#### DATA LISTING

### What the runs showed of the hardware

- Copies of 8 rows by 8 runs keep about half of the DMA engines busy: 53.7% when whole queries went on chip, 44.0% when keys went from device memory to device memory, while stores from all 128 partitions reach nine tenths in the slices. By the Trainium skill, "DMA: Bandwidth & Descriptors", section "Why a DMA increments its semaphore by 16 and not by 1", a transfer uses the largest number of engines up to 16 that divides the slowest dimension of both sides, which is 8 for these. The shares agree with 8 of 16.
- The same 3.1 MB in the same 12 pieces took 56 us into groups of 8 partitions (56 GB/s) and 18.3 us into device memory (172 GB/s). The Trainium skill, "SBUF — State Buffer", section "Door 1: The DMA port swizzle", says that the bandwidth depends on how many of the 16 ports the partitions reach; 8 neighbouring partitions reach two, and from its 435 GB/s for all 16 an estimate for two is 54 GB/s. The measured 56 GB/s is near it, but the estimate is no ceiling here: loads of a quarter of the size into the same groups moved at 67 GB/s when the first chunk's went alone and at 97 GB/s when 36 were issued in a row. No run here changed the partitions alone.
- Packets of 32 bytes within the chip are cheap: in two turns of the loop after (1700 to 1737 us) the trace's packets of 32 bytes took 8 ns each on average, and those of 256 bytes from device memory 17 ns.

########
#### DATA LISTING

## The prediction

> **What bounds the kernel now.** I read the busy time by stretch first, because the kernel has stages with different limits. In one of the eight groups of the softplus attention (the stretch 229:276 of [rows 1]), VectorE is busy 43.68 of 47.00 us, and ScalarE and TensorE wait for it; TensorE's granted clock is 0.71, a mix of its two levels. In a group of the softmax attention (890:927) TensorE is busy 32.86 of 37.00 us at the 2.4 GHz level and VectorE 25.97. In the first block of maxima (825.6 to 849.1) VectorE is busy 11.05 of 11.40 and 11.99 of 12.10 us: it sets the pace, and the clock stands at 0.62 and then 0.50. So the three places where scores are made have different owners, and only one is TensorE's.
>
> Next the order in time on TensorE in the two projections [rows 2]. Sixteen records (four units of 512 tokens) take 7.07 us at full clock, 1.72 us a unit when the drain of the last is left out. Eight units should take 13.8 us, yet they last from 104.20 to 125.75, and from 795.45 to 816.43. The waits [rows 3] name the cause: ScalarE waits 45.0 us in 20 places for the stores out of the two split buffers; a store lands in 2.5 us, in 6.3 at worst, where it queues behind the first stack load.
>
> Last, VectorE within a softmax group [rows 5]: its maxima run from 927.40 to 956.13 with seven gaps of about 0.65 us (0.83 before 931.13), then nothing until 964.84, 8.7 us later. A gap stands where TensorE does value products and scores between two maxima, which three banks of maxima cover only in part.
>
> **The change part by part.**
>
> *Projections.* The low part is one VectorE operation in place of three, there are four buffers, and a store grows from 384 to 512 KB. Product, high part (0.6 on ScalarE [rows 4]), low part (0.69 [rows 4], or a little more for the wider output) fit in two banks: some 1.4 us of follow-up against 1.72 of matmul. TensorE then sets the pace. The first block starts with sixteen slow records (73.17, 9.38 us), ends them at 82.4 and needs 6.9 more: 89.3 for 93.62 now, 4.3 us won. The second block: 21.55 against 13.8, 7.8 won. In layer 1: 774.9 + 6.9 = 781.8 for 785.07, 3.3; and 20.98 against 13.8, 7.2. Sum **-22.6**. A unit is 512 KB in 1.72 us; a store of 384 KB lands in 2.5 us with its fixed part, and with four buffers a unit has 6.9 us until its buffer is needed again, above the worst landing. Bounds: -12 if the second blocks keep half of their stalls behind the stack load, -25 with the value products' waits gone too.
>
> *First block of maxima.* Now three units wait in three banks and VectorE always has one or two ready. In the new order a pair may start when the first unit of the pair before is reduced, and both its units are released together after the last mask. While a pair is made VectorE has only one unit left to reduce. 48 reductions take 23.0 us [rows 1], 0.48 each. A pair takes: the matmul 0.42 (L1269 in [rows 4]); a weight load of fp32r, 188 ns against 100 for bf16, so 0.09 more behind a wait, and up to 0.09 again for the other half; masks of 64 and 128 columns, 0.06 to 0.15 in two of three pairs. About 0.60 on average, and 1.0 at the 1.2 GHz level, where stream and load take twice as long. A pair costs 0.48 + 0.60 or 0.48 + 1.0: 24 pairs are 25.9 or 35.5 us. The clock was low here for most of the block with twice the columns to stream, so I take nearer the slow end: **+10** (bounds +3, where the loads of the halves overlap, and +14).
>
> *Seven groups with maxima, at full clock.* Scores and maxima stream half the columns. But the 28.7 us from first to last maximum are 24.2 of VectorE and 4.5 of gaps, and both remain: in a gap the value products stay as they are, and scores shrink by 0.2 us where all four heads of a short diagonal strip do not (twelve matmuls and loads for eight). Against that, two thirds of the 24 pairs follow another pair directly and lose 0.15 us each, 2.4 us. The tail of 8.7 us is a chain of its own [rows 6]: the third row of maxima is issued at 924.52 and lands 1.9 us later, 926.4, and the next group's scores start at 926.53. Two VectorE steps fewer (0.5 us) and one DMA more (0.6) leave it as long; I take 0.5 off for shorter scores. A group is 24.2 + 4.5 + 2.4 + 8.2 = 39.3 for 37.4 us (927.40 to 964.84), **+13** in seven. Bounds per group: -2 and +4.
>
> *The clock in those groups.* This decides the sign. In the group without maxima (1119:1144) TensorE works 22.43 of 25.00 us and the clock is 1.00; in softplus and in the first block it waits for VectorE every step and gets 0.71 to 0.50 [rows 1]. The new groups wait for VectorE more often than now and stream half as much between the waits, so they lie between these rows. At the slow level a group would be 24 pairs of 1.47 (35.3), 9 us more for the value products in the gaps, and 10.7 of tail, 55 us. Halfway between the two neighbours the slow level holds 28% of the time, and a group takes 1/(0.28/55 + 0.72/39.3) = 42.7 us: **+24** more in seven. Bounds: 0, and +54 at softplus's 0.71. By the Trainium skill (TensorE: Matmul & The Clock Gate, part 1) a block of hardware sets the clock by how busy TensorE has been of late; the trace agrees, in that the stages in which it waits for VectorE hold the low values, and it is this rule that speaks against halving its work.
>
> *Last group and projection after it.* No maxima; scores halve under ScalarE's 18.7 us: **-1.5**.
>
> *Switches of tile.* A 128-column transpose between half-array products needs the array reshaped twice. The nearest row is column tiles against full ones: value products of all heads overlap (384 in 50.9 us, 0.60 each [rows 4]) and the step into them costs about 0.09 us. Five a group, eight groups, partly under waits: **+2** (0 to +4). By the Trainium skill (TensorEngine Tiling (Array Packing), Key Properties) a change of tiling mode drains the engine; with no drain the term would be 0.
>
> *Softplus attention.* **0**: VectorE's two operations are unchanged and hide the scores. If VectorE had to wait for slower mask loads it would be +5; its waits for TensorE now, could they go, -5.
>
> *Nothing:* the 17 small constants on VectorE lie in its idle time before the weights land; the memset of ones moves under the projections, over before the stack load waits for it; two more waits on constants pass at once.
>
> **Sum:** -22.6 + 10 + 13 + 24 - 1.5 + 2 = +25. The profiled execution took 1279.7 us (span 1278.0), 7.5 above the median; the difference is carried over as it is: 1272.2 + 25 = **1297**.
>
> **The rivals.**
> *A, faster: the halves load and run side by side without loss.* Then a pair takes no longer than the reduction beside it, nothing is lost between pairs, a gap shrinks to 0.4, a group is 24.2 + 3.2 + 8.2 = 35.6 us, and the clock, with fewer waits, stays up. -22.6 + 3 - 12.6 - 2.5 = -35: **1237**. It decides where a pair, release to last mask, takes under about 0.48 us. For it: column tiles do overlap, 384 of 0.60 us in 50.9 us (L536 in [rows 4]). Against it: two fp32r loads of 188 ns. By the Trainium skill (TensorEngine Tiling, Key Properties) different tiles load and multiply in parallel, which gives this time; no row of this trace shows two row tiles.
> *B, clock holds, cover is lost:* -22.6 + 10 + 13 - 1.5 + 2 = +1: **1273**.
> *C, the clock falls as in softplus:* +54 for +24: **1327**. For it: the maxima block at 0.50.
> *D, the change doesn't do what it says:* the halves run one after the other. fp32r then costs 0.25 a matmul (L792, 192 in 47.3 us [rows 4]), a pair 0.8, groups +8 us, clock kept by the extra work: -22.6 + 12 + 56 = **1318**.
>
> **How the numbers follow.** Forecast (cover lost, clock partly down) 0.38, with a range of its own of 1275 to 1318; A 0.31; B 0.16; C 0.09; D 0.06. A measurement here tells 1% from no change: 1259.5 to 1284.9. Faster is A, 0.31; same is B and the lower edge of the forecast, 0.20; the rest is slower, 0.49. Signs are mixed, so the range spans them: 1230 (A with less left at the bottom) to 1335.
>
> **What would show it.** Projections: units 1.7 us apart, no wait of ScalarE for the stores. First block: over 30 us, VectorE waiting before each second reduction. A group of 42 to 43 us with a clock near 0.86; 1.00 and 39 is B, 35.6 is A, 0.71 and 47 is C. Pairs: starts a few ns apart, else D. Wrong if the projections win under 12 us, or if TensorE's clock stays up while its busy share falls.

########
#### DATA LISTING

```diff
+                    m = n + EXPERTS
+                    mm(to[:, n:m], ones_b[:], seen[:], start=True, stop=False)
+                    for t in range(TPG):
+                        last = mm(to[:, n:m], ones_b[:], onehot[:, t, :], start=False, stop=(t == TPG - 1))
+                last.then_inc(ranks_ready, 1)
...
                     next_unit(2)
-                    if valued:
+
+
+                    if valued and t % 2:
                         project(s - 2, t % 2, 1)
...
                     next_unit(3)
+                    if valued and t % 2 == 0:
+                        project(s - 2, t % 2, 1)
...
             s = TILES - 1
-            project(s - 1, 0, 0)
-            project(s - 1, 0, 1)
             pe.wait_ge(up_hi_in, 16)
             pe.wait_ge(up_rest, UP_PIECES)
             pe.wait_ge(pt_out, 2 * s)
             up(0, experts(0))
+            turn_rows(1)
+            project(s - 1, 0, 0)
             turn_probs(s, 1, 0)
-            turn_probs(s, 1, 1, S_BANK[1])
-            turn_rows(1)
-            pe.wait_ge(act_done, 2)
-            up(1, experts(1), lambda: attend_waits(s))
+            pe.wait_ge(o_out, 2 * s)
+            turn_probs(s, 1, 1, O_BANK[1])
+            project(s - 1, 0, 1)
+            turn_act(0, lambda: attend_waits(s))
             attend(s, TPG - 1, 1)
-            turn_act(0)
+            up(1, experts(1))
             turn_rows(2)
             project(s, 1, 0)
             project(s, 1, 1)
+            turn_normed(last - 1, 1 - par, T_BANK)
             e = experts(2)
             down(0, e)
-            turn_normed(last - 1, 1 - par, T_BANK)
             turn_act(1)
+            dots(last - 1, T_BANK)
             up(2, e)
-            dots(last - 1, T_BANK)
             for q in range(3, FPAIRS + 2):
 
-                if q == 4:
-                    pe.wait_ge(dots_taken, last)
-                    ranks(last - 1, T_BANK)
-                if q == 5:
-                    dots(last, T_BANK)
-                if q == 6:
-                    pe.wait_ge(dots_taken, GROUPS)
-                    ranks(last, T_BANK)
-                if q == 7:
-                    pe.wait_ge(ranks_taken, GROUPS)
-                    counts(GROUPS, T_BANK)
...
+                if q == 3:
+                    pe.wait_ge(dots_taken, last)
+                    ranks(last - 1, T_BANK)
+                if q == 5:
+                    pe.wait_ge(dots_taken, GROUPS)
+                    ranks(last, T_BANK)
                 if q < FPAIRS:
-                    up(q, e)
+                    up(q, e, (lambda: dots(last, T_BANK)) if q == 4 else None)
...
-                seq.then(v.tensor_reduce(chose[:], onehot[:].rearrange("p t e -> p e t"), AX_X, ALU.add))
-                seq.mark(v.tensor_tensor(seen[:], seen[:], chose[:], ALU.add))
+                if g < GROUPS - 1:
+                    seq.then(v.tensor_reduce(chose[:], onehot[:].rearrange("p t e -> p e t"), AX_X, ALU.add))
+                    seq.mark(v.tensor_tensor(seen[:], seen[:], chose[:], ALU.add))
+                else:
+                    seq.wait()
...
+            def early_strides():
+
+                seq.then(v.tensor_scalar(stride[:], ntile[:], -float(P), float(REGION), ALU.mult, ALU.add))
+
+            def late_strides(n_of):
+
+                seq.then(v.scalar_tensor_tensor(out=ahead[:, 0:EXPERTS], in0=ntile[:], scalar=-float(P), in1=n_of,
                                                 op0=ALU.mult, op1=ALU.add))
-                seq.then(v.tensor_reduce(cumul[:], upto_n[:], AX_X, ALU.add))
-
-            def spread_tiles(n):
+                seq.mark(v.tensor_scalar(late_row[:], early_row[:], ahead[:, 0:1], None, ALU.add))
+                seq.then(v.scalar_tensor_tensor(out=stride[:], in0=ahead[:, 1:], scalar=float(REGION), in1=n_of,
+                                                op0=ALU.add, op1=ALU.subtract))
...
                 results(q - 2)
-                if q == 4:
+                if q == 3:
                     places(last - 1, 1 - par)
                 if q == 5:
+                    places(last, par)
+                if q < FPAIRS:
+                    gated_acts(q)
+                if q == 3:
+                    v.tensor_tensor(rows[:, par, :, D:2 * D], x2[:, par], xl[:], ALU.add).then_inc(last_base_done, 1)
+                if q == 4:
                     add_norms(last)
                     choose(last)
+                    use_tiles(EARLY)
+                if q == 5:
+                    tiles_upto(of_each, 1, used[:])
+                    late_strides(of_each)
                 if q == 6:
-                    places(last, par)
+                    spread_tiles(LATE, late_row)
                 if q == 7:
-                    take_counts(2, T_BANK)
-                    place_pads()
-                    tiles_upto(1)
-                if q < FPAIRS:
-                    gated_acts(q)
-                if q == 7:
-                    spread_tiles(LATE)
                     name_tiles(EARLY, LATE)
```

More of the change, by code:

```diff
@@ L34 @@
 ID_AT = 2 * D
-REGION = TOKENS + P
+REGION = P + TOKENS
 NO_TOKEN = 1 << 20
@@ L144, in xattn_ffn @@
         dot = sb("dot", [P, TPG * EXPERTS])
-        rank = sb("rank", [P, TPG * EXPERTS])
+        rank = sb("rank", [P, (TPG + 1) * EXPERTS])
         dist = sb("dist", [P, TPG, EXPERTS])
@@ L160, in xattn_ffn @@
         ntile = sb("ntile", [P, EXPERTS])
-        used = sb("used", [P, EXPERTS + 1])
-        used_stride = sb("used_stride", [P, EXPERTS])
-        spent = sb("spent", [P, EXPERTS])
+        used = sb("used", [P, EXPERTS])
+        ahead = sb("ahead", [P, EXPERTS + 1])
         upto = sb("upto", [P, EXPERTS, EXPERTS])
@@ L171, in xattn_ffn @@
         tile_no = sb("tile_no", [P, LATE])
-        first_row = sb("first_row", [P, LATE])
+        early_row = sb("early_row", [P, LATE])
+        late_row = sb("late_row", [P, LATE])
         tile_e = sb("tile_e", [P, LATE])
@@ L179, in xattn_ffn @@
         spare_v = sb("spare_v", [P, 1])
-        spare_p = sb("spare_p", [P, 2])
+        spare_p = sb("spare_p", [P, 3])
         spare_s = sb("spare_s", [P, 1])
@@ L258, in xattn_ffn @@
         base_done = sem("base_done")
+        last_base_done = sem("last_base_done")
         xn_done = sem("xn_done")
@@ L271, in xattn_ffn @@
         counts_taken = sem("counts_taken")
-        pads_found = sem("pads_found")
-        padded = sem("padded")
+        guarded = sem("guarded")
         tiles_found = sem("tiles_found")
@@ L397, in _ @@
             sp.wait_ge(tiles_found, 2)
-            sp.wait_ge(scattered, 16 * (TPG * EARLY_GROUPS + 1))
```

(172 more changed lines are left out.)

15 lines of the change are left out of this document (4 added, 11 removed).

########

WORK REQUIRED: Go through the entries above and report every line in which the word "lines" appears.

RESPONSE TO THIS EXERCISE:
(172 more changed lines are left out.)
15 lines of the change are left out of this document (4 added, 11 removed).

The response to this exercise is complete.